[Source records]
┌────────
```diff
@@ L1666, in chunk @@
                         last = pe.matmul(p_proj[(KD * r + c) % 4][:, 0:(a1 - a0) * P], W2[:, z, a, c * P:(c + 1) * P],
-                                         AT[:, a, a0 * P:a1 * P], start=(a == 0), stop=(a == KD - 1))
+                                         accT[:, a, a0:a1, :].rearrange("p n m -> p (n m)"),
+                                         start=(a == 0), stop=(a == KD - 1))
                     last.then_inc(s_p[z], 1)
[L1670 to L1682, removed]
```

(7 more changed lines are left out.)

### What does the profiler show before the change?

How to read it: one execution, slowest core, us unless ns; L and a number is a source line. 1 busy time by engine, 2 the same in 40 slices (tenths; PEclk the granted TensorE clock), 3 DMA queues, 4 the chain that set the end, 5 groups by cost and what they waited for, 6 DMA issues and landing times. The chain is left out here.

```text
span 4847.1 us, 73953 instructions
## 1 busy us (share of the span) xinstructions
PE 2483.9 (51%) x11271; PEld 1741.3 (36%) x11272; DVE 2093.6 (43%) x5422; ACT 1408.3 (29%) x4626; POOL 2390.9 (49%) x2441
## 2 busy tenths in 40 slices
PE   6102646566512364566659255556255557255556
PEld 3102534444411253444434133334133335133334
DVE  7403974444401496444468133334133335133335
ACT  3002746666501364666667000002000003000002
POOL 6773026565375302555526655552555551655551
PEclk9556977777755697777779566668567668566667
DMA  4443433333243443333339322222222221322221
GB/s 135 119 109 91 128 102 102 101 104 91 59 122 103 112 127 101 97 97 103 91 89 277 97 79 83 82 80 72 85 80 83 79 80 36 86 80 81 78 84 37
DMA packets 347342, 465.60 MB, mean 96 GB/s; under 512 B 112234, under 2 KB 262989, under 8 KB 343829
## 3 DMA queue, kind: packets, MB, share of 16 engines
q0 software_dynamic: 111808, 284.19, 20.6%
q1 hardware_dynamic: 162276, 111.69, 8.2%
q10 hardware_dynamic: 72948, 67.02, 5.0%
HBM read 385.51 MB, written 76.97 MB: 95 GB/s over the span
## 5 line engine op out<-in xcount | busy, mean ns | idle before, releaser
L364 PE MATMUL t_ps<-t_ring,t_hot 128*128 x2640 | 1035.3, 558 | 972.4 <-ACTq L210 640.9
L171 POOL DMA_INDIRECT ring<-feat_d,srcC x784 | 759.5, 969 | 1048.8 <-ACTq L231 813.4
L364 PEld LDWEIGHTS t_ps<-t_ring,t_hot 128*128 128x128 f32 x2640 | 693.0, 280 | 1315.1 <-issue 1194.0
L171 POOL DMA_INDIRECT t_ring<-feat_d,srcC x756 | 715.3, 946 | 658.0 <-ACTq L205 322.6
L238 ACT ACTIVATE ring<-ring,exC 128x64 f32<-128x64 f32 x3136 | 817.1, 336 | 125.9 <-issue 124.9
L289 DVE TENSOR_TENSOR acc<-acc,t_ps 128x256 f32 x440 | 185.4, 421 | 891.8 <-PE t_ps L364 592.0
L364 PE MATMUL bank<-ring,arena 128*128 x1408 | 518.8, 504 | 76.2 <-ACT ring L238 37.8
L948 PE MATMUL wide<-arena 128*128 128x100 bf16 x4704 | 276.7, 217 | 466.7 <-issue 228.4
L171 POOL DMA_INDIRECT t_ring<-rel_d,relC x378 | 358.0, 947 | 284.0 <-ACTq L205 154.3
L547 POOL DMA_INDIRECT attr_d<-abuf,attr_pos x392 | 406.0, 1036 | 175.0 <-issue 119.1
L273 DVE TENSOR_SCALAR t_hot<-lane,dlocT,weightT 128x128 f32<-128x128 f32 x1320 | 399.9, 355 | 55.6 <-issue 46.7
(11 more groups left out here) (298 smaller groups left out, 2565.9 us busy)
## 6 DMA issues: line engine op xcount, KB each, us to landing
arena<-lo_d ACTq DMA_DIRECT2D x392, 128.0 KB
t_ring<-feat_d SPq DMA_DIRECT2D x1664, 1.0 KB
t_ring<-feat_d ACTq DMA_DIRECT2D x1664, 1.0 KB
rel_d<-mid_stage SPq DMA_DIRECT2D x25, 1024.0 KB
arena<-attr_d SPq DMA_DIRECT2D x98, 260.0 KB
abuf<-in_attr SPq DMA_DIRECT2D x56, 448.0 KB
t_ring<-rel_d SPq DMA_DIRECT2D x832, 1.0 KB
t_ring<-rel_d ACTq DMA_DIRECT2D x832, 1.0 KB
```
└────────
(YOUR INSTRUCTIONS): Could all of the entries be retyped word for word?

(RESULT OF THE TASK):
```diff
@@ L1666, in chunk @@
                         last = pe.matmul(p_proj[(KD * r + c) % 4][:, 0:(a1 - a0) * P], W2[:, z, a, c * P:(c + 1) * P],
-                                         AT[:, a, a0 * P:a1 * P], start=(a == 0), stop=(a == KD - 1))
+                                         accT[:, a, a0:a1, :].rearrange("p n m -> p (n m)"),
+                                         start=(a == 0), stop=(a == KD - 1))
                     last.then_inc(s_p[z], 1)
[L1670 to L1682, removed]
```

(7 more changed lines are left out.)

### What does the profiler show before the change?

How to read it: one execution, slowest core, us unless ns; L and a number is a source line. 1 busy time by engine, 2 the same in 40 slices (tenths; PEclk the granted TensorE clock), 3 DMA queues, 4 the chain that set the end, 5 groups by cost and what they waited for, 6 DMA issues and landing times. The chain is left out here.

```text
span 4847.1 us, 73953 instructions
## 1 busy us (share of the span) xinstructions
PE 2483.9 (51%) x11271; PEld 1741.3 (36%) x11272; DVE 2093.6 (43%) x5422; ACT 1408.3 (29%) x4626; POOL 2390.9 (49%) x2441
## 2 busy tenths in 40 slices
PE   6102646566512364566659255556255557255556
PEld 3102534444411253444434133334133335133334
DVE  7403974444401496444468133334133335133335
ACT  3002746666501364666667000002000003000002
POOL 6773026565375302555526655552555551655551
PEclk9556977777755697777779566668567668566667
DMA  4443433333243443333339322222222221322221
GB/s 135 119 109 91 128 102 102 101 104 91 59 122 103 112 127 101 97 97 103 91 89 277 97 79 83 82 80 72 85 80 83 79 80 36 86 80 81 78 84 37
DMA packets 347342, 465.60 MB, mean 96 GB/s; under 512 B 112234, under 2 KB 262989, under 8 KB 343829
## 3 DMA queue, kind: packets, MB, share of 16 engines
q0 software_dynamic: 111808, 284.19, 20.6%
q1 hardware_dynamic: 162276, 111.69, 8.2%
q10 hardware_dynamic: 72948, 67.02, 5.0%
HBM read 385.51 MB, written 76.97 MB: 95 GB/s over the span
## 5 line engine op out<-in xcount | busy, mean ns | idle before, releaser
L364 PE MATMUL t_ps<-t_ring,t_hot 128*128 x2640 | 1035.3, 558 | 972.4 <-ACTq L210 640.9
L171 POOL DMA_INDIRECT ring<-feat_d,srcC x784 | 759.5, 969 | 1048.8 <-ACTq L231 813.4
L364 PEld LDWEIGHTS t_ps<-t_ring,t_hot 128*128 128x128 f32 x2640 | 693.0, 280 | 1315.1 <-issue 1194.0
L171 POOL DMA_INDIRECT t_ring<-feat_d,srcC x756 | 715.3, 946 | 658.0 <-ACTq L205 322.6
L238 ACT ACTIVATE ring<-ring,exC 128x64 f32<-128x64 f32 x3136 | 817.1, 336 | 125.9 <-issue 124.9
L289 DVE TENSOR_TENSOR acc<-acc,t_ps 128x256 f32 x440 | 185.4, 421 | 891.8 <-PE t_ps L364 592.0
L364 PE MATMUL bank<-ring,arena 128*128 x1408 | 518.8, 504 | 76.2 <-ACT ring L238 37.8
L948 PE MATMUL wide<-arena 128*128 128x100 bf16 x4704 | 276.7, 217 | 466.7 <-issue 228.4
L171 POOL DMA_INDIRECT t_ring<-rel_d,relC x378 | 358.0, 947 | 284.0 <-ACTq L205 154.3
L547 POOL DMA_INDIRECT attr_d<-abuf,attr_pos x392 | 406.0, 1036 | 175.0 <-issue 119.1
L273 DVE TENSOR_SCALAR t_hot<-lane,dlocT,weightT 128x128 f32<-128x128 f32 x1320 | 399.9, 355 | 55.6 <-issue 46.7
(11 more groups left out here) (298 smaller groups left out, 2565.9 us busy)
## 6 DMA issues: line engine op xcount, KB each, us to landing
arena<-lo_d ACTq DMA_DIRECT2D x392, 128.0 KB
t_ring<-feat_d SPq DMA_DIRECT2D x1664, 1.0 KB
t_ring<-feat_d ACTq DMA_DIRECT2D x1664, 1.0 KB
rel_d<-mid_stage SPq DMA_DIRECT2D x25, 1024.0 KB
arena<-attr_d SPq DMA_DIRECT2D x98, 260.0 KB
abuf<-in_attr SPq DMA_DIRECT2D x56, 448.0 KB
t_ring<-rel_d SPq DMA_DIRECT2D x832, 1.0 KB
t_ring<-rel_d ACTq DMA_DIRECT2D x832, 1.0 KB
```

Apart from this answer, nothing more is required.